Goal of the exercise:
Filter out every line below that lacks "factors", and copy the rest.

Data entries
########################################

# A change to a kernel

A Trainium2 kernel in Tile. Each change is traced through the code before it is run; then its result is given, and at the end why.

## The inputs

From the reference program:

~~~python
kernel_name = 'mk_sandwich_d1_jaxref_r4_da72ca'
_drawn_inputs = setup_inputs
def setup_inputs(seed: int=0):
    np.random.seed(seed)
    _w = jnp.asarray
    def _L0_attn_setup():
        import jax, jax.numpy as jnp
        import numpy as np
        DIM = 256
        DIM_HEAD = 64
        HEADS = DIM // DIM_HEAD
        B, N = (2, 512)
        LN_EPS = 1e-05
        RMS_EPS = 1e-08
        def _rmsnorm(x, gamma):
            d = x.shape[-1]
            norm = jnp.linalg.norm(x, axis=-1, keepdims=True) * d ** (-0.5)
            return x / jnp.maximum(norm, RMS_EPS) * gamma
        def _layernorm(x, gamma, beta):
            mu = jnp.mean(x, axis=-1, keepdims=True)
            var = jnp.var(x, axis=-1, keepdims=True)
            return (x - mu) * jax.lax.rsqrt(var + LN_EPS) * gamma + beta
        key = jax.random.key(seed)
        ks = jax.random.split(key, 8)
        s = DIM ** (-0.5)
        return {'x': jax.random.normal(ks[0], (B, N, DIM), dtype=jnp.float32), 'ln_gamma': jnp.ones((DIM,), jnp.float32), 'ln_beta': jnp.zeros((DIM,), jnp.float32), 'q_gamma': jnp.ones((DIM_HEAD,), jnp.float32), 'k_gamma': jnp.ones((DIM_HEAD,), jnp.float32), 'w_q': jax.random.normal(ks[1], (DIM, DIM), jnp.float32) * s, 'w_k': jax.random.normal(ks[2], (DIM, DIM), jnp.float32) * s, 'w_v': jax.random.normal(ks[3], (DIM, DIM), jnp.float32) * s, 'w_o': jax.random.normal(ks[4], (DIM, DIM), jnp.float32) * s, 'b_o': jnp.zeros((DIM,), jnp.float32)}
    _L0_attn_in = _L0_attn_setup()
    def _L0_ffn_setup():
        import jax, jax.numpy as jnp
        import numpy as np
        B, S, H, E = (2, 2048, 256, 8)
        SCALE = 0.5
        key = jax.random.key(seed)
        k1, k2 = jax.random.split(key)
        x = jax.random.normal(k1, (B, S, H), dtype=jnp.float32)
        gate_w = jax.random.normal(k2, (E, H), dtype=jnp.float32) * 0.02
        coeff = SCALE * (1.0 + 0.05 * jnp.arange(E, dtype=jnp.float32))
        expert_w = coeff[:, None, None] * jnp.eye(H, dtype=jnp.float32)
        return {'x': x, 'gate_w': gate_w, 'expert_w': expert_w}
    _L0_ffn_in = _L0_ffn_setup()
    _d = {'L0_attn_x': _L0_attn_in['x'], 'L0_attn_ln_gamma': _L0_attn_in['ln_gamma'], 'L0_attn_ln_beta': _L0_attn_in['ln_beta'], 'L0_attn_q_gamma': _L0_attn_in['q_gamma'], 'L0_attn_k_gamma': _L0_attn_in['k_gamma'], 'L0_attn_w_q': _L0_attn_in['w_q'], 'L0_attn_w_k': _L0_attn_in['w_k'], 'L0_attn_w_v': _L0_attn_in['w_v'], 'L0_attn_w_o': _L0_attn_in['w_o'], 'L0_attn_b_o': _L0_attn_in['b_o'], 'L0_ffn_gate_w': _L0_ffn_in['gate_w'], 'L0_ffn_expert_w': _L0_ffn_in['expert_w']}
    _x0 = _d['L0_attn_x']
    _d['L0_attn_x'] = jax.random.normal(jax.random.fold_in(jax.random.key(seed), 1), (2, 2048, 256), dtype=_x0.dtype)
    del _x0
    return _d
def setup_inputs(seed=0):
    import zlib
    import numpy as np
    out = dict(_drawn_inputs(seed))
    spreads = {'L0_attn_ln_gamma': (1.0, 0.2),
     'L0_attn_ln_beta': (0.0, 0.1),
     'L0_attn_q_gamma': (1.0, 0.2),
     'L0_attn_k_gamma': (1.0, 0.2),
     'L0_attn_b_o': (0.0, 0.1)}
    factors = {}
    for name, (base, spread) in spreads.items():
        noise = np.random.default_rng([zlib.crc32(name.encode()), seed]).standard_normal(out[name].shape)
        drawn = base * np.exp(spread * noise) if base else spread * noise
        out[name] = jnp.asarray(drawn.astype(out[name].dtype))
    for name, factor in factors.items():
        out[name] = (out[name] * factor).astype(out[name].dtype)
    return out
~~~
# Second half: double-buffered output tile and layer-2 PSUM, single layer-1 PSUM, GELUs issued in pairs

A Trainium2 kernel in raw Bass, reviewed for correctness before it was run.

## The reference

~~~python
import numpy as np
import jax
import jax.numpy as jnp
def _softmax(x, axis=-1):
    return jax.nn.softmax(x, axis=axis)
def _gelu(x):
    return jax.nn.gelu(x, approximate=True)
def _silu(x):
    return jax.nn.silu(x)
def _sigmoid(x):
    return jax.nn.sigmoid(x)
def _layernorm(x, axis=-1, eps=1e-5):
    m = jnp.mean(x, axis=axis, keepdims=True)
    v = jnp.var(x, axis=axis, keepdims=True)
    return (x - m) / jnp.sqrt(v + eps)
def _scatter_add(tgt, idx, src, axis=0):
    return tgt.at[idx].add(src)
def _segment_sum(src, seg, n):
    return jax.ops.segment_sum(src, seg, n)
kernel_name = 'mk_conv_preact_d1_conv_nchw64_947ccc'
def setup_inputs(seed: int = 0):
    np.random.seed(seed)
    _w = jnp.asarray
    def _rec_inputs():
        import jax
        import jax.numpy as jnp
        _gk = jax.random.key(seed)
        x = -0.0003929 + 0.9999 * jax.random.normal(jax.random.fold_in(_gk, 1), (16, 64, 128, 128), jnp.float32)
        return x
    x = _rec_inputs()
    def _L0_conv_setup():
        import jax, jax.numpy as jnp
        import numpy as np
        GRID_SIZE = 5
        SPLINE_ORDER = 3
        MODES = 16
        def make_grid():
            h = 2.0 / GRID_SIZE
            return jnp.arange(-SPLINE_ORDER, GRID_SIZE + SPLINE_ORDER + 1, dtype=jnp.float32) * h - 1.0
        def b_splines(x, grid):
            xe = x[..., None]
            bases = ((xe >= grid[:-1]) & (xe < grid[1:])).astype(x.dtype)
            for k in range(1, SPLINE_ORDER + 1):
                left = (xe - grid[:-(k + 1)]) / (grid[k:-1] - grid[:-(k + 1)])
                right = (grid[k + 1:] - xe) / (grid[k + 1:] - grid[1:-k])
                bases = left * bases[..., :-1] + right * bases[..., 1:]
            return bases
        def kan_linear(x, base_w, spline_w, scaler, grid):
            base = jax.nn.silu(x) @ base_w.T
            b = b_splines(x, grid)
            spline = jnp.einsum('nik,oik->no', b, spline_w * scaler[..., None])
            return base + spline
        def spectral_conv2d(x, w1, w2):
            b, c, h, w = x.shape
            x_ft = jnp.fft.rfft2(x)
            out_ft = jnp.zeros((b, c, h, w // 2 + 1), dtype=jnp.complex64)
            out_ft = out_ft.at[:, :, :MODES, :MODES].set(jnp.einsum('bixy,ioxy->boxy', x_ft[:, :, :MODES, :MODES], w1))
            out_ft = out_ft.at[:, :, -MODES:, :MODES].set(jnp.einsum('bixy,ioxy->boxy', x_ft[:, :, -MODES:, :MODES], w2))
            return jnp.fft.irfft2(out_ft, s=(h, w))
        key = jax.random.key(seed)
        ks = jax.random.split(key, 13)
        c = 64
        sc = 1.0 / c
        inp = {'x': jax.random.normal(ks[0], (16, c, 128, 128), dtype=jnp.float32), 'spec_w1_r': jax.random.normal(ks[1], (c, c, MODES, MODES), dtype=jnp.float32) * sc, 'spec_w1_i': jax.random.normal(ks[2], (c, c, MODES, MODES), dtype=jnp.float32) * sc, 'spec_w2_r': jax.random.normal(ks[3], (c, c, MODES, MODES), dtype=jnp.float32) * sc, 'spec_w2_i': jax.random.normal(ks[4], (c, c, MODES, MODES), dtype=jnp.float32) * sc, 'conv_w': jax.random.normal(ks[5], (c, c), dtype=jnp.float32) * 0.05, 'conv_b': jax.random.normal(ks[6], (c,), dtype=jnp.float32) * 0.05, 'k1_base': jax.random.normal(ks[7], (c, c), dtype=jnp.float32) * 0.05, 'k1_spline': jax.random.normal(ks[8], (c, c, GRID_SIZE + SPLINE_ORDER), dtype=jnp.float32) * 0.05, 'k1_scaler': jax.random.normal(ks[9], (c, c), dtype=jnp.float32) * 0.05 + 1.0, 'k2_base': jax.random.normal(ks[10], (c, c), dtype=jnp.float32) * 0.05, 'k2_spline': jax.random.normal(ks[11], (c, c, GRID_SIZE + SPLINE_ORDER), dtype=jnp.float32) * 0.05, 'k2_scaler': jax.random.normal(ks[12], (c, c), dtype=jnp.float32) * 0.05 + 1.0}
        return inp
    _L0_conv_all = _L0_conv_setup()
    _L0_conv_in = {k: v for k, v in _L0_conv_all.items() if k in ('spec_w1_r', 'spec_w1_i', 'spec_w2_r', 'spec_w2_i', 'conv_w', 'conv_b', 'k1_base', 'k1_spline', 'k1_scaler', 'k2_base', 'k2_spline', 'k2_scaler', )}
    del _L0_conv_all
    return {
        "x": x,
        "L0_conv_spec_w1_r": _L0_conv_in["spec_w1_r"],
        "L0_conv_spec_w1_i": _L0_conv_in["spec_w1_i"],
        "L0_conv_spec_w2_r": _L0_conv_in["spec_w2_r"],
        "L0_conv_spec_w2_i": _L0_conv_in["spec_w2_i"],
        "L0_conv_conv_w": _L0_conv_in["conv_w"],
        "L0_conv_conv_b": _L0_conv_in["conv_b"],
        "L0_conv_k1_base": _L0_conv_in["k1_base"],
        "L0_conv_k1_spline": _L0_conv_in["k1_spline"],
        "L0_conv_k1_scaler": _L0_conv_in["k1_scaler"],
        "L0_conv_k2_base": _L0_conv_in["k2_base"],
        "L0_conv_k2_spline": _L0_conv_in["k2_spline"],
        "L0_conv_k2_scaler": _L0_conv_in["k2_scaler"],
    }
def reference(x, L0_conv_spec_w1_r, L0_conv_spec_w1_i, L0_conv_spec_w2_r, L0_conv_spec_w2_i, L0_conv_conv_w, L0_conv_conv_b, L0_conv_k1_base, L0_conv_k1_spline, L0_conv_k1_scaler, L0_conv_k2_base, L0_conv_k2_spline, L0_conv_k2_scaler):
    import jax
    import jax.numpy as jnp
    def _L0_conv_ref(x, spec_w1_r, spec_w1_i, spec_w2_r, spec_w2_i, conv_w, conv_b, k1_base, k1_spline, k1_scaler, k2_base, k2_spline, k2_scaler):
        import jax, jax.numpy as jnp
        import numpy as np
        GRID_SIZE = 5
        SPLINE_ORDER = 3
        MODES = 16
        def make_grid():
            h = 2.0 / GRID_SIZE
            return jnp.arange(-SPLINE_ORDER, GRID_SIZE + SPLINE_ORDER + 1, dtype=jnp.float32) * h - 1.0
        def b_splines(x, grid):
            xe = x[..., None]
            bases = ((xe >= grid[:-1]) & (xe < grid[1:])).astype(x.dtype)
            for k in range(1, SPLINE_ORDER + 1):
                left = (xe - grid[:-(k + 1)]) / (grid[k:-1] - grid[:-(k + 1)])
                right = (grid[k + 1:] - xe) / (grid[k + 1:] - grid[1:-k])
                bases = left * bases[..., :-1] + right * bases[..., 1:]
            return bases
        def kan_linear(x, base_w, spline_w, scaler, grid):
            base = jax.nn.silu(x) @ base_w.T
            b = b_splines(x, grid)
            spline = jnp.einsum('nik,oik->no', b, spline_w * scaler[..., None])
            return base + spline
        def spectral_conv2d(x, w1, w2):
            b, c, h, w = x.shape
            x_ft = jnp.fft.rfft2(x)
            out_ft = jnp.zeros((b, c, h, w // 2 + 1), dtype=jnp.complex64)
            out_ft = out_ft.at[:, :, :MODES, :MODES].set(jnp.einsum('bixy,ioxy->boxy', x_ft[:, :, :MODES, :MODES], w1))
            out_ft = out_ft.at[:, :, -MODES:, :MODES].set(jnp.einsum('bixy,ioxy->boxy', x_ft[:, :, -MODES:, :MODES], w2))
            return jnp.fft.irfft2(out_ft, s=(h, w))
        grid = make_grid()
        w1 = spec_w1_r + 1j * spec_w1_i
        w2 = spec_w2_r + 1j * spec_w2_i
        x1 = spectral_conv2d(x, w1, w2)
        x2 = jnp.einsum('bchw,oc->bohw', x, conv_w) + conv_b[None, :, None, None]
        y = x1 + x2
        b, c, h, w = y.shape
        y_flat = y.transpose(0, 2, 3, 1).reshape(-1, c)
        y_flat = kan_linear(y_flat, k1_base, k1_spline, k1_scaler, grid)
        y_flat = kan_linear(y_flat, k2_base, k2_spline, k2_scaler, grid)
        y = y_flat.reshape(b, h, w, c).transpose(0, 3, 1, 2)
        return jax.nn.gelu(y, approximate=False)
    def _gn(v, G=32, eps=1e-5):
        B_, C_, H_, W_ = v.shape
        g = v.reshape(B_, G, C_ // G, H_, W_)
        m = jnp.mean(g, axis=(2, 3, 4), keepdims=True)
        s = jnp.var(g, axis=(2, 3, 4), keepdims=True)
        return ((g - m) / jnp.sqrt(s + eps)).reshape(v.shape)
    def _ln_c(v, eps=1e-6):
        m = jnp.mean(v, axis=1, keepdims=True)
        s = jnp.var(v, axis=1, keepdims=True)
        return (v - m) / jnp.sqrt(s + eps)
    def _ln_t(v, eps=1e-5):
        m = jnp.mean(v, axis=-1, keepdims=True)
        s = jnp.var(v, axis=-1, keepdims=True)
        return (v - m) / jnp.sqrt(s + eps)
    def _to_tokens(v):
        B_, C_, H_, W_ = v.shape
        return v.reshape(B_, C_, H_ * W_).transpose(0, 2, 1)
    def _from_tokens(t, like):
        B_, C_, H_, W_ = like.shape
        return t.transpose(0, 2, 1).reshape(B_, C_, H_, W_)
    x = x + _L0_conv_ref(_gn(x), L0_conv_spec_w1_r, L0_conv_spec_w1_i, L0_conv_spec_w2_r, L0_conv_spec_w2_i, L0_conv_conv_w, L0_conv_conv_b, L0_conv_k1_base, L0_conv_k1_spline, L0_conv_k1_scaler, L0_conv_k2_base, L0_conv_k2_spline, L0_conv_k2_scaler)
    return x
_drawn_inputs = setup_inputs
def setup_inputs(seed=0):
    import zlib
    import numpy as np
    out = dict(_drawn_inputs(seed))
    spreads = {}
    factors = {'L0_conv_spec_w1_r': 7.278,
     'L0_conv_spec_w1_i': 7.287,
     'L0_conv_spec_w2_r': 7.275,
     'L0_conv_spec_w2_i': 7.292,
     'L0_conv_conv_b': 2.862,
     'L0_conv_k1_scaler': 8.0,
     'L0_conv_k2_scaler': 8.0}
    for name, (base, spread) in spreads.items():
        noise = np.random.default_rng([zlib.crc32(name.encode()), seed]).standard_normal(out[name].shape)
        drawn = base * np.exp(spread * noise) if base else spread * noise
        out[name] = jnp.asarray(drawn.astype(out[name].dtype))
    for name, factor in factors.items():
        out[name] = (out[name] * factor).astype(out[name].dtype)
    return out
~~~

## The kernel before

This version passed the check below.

########################################

Answer for the task:
    factors = {}
    for name, factor in factors.items():
    factors = {'L0_conv_spec_w1_r': 7.278,
    for name, factor in factors.items():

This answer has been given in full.